'''

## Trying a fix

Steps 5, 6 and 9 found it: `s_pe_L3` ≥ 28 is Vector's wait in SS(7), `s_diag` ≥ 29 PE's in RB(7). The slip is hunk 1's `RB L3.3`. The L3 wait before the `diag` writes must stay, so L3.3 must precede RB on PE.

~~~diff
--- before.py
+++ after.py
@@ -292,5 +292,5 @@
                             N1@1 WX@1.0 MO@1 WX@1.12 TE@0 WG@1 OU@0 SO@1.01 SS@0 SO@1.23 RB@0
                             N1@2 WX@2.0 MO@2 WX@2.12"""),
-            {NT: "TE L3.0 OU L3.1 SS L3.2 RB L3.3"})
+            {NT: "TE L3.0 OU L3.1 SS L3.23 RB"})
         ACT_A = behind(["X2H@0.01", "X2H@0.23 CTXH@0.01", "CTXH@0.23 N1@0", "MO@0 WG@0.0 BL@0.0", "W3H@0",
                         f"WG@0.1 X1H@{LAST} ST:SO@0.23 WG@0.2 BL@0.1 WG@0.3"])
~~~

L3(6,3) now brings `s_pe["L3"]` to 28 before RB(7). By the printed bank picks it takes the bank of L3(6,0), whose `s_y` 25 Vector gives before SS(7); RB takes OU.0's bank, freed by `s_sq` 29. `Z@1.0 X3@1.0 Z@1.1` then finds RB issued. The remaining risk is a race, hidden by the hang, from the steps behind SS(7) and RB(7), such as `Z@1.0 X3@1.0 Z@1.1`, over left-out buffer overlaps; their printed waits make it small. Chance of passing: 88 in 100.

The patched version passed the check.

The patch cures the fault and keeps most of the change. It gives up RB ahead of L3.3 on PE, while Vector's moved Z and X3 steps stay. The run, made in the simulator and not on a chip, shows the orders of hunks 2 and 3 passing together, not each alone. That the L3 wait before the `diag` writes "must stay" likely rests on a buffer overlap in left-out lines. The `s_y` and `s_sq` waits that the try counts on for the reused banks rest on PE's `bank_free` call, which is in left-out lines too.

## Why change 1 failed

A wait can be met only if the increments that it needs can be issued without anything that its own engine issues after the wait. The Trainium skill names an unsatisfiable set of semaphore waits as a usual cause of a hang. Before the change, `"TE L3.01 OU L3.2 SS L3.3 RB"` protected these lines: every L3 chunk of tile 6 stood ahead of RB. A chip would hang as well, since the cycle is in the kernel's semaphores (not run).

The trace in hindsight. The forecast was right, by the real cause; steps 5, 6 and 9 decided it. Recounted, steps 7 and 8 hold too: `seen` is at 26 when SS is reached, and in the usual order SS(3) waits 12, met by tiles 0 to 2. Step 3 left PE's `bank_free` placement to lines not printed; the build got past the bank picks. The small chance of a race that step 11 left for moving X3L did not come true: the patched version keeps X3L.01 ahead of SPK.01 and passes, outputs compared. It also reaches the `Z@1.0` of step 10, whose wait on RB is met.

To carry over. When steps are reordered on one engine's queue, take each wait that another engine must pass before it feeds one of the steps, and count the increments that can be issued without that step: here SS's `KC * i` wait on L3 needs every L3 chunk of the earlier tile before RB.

'''

#### WHAT YOU SHOULD DO
Whenever the word "version" appears in a line of the listing, copy out that line.

#### TASK OUTPUT
The patched version passed the check.
The trace in hindsight. The forecast was right, by the real cause; steps 5, 6 and 9 decided it. Recounted, steps 7 and 8 hold too: `seen` is at 26 when SS is reached, and in the usual order SS(3) waits 12, met by tiles 0 to 2. Step 3 left PE's `bank_free` placement to lines not printed; the build got past the bank picks. The small chance of a race that step 11 left for moving X3L did not come true: the patched version keeps X3L.01 ahead of SPK.01 and passes, outputs compared. It also reaches the `Z@1.0` of step 10, whose wait on RB is met.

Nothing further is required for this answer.